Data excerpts
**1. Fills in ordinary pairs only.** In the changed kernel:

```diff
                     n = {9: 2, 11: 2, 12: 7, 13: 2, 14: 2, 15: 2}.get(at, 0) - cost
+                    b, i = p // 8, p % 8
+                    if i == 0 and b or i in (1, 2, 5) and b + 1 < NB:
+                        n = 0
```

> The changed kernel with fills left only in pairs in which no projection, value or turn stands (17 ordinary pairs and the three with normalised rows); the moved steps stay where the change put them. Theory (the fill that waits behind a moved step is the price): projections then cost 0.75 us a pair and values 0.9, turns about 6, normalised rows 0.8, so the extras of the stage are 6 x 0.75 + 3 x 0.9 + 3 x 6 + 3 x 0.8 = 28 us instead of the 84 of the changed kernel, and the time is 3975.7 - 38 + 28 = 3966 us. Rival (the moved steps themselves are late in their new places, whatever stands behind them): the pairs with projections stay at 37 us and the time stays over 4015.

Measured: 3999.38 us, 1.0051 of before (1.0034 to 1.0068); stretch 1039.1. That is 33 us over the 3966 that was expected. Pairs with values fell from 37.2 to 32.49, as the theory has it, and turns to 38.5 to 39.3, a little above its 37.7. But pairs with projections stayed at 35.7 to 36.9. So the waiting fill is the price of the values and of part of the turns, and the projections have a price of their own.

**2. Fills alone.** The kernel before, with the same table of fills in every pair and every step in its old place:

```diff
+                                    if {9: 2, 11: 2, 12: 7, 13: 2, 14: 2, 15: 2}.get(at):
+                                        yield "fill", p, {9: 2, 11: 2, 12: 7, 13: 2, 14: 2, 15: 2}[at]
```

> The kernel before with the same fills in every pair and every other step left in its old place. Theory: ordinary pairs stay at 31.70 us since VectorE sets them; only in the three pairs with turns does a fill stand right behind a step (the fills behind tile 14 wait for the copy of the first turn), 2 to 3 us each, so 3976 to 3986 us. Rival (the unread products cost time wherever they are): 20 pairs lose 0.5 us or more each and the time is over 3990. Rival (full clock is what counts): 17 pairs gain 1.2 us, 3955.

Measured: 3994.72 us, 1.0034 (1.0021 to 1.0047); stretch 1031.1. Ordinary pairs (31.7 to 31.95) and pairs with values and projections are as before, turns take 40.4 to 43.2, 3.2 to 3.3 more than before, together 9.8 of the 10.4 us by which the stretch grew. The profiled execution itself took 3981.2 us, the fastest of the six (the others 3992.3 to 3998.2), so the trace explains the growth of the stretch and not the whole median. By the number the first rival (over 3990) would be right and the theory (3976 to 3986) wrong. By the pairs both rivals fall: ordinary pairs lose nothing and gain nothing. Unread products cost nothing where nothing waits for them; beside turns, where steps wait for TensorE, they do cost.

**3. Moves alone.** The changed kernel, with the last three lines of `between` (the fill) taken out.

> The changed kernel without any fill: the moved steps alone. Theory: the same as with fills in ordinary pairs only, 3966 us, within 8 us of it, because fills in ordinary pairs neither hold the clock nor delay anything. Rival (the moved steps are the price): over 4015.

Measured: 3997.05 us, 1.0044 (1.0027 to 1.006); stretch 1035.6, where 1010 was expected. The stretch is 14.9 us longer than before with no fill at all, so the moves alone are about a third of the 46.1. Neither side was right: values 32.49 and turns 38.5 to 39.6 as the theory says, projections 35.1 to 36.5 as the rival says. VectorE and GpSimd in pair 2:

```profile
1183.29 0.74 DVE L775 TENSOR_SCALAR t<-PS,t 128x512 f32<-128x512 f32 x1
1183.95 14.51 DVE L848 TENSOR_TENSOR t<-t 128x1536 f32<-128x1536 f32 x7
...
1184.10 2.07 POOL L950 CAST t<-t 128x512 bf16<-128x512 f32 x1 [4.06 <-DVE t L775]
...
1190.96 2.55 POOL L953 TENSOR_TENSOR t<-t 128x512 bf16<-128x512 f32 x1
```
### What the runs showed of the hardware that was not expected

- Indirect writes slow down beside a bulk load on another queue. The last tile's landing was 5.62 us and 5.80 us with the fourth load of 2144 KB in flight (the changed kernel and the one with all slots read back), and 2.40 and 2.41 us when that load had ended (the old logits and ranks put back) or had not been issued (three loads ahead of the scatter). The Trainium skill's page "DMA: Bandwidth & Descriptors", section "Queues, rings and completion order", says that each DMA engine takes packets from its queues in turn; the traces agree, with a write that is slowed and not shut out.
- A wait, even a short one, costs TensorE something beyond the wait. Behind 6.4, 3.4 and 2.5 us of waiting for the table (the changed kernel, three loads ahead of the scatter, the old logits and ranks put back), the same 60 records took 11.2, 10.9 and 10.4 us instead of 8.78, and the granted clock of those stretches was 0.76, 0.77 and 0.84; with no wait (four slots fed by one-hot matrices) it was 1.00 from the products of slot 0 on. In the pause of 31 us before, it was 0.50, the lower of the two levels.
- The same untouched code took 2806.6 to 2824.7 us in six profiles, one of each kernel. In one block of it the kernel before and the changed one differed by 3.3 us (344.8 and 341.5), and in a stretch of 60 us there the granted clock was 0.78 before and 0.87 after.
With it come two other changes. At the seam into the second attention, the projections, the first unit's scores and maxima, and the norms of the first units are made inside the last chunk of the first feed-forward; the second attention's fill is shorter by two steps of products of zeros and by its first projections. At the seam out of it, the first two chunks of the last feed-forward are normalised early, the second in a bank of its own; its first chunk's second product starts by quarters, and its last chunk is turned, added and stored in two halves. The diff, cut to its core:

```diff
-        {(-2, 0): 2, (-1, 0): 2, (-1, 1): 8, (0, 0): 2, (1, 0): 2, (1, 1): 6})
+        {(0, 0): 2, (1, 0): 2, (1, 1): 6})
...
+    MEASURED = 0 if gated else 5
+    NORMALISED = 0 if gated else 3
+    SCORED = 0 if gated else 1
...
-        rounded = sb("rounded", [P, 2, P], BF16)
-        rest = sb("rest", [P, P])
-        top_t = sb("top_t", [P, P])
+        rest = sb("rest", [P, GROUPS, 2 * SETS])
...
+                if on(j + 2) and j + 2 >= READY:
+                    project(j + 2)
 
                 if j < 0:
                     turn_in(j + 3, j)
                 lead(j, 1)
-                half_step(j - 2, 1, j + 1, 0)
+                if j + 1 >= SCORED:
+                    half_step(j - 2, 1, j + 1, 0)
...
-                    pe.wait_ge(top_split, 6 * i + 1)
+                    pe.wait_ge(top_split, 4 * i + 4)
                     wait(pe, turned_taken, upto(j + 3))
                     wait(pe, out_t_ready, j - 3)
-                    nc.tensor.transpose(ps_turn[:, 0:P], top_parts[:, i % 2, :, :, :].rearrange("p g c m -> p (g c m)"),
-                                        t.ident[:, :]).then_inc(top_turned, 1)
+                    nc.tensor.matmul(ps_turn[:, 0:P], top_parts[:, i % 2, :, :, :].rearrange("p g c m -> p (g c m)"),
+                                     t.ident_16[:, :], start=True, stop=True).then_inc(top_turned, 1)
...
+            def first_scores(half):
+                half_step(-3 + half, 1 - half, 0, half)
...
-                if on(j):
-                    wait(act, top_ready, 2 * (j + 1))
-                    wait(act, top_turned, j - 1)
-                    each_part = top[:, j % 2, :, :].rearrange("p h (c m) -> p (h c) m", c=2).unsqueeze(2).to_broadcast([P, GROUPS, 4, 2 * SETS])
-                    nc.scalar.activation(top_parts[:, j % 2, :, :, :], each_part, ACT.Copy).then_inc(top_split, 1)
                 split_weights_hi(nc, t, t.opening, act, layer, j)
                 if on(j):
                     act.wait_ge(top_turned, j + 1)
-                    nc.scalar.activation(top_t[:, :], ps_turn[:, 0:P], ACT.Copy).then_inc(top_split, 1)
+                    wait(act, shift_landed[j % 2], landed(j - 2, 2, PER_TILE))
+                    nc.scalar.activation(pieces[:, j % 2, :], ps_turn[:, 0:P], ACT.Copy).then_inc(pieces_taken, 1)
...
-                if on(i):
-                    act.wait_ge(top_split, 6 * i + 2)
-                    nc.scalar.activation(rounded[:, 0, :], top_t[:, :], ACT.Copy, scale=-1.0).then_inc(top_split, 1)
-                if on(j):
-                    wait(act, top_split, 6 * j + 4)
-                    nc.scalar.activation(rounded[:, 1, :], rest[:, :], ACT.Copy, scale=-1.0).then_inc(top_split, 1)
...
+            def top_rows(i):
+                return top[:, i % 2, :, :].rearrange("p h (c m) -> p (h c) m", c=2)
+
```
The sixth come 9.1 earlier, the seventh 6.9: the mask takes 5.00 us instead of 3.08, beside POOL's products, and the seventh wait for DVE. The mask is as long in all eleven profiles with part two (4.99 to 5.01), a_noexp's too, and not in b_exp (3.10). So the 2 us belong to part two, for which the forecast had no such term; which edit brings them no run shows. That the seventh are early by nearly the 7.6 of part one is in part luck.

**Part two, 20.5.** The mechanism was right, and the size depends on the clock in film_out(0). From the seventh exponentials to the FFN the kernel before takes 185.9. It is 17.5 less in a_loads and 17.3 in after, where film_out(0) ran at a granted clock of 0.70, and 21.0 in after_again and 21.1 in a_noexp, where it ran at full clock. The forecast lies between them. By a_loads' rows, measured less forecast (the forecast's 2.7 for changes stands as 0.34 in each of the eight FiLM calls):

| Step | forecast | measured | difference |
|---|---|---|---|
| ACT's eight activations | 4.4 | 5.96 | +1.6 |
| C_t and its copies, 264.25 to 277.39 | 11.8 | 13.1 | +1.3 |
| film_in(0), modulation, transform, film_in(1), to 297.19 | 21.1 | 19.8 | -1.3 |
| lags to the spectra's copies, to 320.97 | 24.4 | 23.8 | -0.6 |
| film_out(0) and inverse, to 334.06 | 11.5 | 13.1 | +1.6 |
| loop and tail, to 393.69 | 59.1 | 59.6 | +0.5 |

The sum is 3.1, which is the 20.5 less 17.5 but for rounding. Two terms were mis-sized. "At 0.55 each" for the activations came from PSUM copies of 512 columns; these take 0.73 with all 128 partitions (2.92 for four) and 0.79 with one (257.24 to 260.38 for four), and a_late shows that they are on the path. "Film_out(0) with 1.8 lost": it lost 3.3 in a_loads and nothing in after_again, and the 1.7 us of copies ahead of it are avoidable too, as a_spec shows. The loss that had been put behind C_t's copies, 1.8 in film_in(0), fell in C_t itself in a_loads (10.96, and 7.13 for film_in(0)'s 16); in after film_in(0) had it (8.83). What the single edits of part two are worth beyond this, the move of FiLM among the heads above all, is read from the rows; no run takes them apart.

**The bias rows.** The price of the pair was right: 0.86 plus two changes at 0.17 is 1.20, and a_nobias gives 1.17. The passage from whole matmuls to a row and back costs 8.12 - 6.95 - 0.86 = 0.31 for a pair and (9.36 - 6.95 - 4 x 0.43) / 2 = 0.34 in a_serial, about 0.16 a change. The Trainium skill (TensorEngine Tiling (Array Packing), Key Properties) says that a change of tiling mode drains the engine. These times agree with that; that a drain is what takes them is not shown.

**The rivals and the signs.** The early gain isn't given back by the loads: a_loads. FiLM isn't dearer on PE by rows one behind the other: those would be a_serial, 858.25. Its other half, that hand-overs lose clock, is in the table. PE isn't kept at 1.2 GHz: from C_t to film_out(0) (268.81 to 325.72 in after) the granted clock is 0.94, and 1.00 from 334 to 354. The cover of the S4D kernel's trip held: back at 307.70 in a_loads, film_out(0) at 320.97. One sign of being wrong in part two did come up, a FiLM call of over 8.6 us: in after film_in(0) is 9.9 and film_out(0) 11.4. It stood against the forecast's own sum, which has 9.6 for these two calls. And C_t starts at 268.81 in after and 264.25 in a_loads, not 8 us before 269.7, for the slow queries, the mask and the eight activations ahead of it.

## About this task
Each line of the data that has the string "scale" counts once; give the total and nothing else.

## The completed task
2